Spark with Avro, Kryo and Parquet

5.4k views Asked by At

I'm struggling to understand what exactly Avro, Kryo and Parquet do in the context of Spark. They all are related to serialization but I've seen them used together so they can't be doing the same thing.

Parquet describes its self as a columnar storage format and I kind of get that but when I'm saving a parquet file can Arvo or Kryo have anything to do with it? Or are they only relevant during the spark job, ie. for sending objects over the network during a shuffle or spilling to disk?

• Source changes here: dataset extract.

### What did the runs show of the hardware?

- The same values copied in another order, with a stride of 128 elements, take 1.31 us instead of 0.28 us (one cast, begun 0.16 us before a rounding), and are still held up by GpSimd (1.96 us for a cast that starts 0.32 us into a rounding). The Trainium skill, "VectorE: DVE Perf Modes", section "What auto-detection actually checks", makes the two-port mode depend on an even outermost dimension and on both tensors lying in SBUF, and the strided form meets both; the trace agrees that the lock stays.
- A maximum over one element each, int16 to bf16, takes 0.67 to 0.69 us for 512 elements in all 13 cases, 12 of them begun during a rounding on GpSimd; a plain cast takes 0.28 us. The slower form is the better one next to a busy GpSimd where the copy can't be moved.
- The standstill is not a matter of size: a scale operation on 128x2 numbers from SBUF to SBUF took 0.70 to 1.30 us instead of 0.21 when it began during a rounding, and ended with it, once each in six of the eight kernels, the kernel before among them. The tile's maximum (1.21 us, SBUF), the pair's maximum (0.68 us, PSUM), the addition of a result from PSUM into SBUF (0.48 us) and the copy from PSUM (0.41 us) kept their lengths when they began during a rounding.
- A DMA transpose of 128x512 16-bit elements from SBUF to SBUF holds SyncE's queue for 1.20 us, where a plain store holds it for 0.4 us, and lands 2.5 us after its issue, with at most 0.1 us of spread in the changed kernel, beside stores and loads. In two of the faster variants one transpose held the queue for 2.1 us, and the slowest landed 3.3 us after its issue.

How do Arvo and Kryo differ and what happens when you use them together?

2

There are 2 answers

2
Dean Wampler On

This very good blog post explains the details for everything but Kryo.

http://grepalex.com/2014/05/13/parquet-file-format-and-object-model/

Kryo would be used for fast serialization not involving permanent storage, such as shuffle data and cached data, in memory or on disk as temp files.

0
kostya On

Parquet works very well when you need to read only a few columns when querying your data. However if your schema has lots of columns (30+) and in your queries/jobs you need to read all of them then record based formats (like AVRO) will work better/faster.

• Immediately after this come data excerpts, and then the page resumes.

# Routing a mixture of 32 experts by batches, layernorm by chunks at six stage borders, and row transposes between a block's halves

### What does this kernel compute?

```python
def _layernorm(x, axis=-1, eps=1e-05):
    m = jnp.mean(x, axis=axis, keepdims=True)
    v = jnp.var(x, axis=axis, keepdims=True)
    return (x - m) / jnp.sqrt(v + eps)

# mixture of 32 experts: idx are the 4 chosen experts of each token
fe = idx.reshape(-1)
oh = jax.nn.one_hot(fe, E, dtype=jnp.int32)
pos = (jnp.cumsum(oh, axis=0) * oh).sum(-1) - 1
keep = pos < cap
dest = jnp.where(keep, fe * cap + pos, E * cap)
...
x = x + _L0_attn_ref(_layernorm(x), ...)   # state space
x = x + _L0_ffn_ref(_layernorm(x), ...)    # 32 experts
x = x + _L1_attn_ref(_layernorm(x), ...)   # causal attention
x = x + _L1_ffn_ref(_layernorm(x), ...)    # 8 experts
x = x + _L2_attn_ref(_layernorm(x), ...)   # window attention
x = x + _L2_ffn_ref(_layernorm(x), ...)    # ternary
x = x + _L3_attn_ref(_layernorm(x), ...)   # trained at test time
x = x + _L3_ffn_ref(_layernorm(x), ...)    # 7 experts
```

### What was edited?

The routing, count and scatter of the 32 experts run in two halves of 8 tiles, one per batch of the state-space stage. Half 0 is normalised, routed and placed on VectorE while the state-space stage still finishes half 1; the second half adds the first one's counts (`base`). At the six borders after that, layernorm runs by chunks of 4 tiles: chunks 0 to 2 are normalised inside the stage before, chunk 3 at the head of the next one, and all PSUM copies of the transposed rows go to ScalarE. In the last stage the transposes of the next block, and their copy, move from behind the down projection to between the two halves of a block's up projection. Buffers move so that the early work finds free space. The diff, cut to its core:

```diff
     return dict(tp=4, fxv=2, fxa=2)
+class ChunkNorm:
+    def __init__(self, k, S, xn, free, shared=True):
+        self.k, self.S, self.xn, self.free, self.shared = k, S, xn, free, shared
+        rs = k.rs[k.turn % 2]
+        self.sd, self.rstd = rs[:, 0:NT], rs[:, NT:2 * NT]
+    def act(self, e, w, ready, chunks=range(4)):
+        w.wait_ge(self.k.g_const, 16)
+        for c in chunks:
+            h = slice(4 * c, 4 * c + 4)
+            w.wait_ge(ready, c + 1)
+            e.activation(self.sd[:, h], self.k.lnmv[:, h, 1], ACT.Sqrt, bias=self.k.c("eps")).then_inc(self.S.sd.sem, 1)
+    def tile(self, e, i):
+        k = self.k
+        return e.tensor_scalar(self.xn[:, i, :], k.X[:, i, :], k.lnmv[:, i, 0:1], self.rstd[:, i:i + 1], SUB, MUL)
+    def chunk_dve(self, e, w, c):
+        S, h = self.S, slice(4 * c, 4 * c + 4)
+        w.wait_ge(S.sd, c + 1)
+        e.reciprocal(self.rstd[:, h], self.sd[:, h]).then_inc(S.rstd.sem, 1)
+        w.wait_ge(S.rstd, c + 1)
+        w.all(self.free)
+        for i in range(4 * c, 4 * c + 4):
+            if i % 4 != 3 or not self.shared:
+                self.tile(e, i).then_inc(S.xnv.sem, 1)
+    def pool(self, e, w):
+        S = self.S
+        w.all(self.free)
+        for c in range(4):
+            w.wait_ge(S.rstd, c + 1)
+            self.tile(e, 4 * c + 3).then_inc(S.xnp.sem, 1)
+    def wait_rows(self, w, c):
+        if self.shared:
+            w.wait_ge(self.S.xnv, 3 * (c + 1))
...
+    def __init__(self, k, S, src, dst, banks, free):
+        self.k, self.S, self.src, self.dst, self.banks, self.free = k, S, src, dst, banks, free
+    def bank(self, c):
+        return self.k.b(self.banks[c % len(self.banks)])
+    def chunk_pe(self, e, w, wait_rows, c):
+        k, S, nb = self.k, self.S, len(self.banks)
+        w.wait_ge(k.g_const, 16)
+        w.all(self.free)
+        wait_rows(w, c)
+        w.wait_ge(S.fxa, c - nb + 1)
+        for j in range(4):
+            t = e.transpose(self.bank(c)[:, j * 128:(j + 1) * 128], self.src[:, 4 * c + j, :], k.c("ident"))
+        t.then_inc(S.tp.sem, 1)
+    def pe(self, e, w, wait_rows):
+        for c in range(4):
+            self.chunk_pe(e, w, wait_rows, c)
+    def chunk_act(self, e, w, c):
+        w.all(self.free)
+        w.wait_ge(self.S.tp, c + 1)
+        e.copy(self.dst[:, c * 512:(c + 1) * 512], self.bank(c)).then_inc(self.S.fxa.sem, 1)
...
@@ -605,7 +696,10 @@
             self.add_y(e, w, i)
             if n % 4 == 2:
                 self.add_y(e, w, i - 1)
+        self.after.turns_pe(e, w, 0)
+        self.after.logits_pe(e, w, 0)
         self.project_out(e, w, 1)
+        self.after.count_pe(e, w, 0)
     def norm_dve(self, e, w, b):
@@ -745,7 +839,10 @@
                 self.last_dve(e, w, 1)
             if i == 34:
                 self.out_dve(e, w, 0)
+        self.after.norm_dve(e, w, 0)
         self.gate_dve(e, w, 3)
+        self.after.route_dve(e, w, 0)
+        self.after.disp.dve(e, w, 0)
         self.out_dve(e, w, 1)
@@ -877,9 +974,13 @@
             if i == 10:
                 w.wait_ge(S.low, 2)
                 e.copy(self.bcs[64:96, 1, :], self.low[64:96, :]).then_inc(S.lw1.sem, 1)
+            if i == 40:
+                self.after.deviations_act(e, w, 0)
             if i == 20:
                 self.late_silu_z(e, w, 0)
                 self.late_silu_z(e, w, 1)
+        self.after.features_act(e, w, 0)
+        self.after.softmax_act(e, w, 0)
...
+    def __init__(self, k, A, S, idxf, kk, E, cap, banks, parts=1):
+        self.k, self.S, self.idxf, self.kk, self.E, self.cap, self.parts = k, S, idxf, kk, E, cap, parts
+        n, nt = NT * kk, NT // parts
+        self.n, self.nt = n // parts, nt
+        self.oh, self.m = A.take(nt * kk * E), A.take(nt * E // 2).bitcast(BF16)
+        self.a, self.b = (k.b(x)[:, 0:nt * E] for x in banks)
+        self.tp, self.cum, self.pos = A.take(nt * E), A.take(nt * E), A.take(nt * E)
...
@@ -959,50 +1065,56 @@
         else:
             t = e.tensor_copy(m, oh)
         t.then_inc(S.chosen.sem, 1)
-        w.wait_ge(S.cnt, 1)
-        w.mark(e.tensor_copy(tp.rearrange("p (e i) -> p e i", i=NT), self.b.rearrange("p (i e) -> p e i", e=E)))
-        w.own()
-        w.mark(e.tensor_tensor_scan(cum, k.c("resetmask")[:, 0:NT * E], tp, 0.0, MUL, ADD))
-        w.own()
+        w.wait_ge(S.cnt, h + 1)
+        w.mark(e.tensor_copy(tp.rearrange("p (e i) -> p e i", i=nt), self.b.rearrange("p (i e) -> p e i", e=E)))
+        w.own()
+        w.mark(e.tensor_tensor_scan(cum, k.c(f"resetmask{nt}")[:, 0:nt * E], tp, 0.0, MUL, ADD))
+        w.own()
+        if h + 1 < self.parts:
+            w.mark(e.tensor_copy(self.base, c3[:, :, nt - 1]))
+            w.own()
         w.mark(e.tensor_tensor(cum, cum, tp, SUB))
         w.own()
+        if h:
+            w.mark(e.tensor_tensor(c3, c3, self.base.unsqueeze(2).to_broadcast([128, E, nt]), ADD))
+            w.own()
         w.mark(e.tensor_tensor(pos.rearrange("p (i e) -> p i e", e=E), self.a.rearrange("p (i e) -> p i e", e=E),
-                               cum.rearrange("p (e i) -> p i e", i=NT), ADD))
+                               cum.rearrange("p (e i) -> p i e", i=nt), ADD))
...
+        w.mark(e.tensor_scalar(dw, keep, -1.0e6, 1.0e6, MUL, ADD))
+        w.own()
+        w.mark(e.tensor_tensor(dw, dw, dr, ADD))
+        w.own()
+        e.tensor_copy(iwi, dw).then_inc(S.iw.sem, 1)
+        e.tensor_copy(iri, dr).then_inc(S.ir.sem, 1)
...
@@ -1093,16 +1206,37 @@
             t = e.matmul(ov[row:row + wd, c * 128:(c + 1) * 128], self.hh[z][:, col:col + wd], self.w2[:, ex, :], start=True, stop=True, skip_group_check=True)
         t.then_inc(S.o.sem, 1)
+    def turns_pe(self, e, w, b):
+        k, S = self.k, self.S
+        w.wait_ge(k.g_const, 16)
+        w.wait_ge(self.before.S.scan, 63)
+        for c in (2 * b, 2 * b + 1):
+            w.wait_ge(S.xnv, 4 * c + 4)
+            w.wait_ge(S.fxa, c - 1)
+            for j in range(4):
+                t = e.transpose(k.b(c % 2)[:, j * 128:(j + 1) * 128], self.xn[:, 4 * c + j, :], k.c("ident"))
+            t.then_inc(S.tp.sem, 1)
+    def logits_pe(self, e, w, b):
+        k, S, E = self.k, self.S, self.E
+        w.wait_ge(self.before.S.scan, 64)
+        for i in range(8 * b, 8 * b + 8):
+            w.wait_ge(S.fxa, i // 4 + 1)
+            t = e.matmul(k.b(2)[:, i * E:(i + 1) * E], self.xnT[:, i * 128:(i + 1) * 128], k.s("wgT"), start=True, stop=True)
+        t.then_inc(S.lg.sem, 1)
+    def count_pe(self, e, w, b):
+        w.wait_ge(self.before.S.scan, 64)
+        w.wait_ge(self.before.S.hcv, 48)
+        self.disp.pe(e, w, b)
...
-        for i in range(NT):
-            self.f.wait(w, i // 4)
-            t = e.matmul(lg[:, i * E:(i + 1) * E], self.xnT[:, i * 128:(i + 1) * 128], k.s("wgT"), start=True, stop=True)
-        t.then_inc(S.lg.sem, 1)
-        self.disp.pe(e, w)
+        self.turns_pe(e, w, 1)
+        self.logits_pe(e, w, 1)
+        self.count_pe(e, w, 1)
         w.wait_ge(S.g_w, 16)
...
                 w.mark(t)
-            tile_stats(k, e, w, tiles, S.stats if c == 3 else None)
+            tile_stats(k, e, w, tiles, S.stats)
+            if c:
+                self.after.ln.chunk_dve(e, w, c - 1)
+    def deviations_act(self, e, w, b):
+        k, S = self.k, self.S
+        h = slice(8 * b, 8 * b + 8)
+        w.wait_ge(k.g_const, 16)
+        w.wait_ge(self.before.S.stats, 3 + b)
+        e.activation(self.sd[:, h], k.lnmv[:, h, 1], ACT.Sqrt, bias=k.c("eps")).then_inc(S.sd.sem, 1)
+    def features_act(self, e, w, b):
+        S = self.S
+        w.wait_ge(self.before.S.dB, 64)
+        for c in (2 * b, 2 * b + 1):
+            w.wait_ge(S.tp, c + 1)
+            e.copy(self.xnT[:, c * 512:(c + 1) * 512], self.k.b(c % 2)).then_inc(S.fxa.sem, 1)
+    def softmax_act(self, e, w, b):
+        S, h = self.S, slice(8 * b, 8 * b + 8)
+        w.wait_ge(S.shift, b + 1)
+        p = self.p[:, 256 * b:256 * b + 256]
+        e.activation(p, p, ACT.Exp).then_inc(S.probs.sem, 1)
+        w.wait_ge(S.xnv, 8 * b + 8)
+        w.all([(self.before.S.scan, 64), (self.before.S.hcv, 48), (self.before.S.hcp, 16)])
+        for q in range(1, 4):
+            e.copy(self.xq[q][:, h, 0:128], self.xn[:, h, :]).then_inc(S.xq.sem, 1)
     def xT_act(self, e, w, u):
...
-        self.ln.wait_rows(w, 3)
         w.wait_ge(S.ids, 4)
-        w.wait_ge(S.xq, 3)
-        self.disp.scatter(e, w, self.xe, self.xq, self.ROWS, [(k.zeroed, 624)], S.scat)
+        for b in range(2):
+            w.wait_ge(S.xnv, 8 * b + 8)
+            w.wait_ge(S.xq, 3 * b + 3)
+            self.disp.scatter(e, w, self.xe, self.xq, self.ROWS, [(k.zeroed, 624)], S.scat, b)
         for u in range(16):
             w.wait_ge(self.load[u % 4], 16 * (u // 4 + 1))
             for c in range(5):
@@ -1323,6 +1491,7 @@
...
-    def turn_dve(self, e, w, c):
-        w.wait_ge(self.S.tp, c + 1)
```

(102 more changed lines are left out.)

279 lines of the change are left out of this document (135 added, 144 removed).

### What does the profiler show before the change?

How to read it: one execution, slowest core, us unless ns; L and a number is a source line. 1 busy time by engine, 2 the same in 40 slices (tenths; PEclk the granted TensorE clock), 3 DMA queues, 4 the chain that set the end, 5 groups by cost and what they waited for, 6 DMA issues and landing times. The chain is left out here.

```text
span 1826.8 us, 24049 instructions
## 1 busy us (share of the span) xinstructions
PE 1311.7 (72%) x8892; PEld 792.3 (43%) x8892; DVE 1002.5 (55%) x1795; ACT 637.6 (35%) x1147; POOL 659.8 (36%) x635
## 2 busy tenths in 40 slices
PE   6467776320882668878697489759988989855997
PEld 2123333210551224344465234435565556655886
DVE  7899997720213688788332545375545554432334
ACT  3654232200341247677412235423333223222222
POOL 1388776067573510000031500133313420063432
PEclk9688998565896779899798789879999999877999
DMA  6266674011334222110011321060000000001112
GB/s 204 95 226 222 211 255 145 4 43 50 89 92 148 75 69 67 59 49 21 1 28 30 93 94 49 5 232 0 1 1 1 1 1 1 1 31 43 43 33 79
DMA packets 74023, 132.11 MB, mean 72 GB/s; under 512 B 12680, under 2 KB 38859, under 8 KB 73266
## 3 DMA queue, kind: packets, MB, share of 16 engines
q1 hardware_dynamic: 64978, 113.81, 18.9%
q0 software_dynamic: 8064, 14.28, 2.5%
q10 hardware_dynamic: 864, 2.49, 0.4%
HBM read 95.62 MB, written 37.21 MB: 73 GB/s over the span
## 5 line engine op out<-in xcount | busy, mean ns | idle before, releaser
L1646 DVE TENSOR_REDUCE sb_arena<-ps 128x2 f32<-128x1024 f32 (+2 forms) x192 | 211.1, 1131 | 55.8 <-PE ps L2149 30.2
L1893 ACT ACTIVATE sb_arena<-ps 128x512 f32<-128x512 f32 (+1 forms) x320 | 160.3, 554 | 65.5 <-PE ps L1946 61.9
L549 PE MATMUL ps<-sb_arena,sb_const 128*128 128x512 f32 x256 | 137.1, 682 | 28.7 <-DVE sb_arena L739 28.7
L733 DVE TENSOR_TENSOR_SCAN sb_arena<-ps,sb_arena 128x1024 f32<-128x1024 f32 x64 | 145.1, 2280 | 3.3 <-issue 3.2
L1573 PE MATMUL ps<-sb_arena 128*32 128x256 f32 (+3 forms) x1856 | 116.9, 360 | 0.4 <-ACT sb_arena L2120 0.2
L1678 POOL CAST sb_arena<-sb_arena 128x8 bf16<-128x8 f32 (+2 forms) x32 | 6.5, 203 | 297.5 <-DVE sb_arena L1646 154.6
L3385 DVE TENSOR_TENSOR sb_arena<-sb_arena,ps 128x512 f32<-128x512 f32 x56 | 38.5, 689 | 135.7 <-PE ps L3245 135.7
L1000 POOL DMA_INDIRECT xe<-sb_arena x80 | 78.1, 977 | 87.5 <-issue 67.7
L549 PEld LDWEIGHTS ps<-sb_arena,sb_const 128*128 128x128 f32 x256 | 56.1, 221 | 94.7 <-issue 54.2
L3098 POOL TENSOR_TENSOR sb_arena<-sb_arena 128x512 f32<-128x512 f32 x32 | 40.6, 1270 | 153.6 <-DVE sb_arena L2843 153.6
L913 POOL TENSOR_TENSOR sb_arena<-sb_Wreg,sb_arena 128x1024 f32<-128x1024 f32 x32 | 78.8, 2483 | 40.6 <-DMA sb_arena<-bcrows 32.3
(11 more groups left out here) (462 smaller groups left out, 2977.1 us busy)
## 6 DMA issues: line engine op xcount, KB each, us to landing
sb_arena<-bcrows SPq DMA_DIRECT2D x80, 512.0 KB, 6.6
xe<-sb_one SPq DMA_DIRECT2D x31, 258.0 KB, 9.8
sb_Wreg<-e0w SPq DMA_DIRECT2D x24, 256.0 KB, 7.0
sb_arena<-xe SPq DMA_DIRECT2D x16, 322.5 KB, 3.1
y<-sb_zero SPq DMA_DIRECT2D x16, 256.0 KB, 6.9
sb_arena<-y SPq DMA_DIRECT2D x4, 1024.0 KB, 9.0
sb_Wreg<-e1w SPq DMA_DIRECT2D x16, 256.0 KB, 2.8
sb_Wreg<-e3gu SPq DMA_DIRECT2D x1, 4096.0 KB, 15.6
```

Another limitation of Parquet is that it is essentially write-once format. So usually you need to collect data in some staging area and write it to a parquet file once a day (for example).

This is where you might want to use AVRO. E.g. you can collect AVRO-encoded records in a Kafka topic or local files and have a batch job that converts all of them to Parquet file at the end of the day. This is fairly easy to implement thanks to parquet-avro library that provides tools to convert between AVRO and Parquet formats automatically.

And of course you can use AVRO outside of Spark/BigData. It is fairly good serialization format similar to Google Protobuf or Apache Thrift.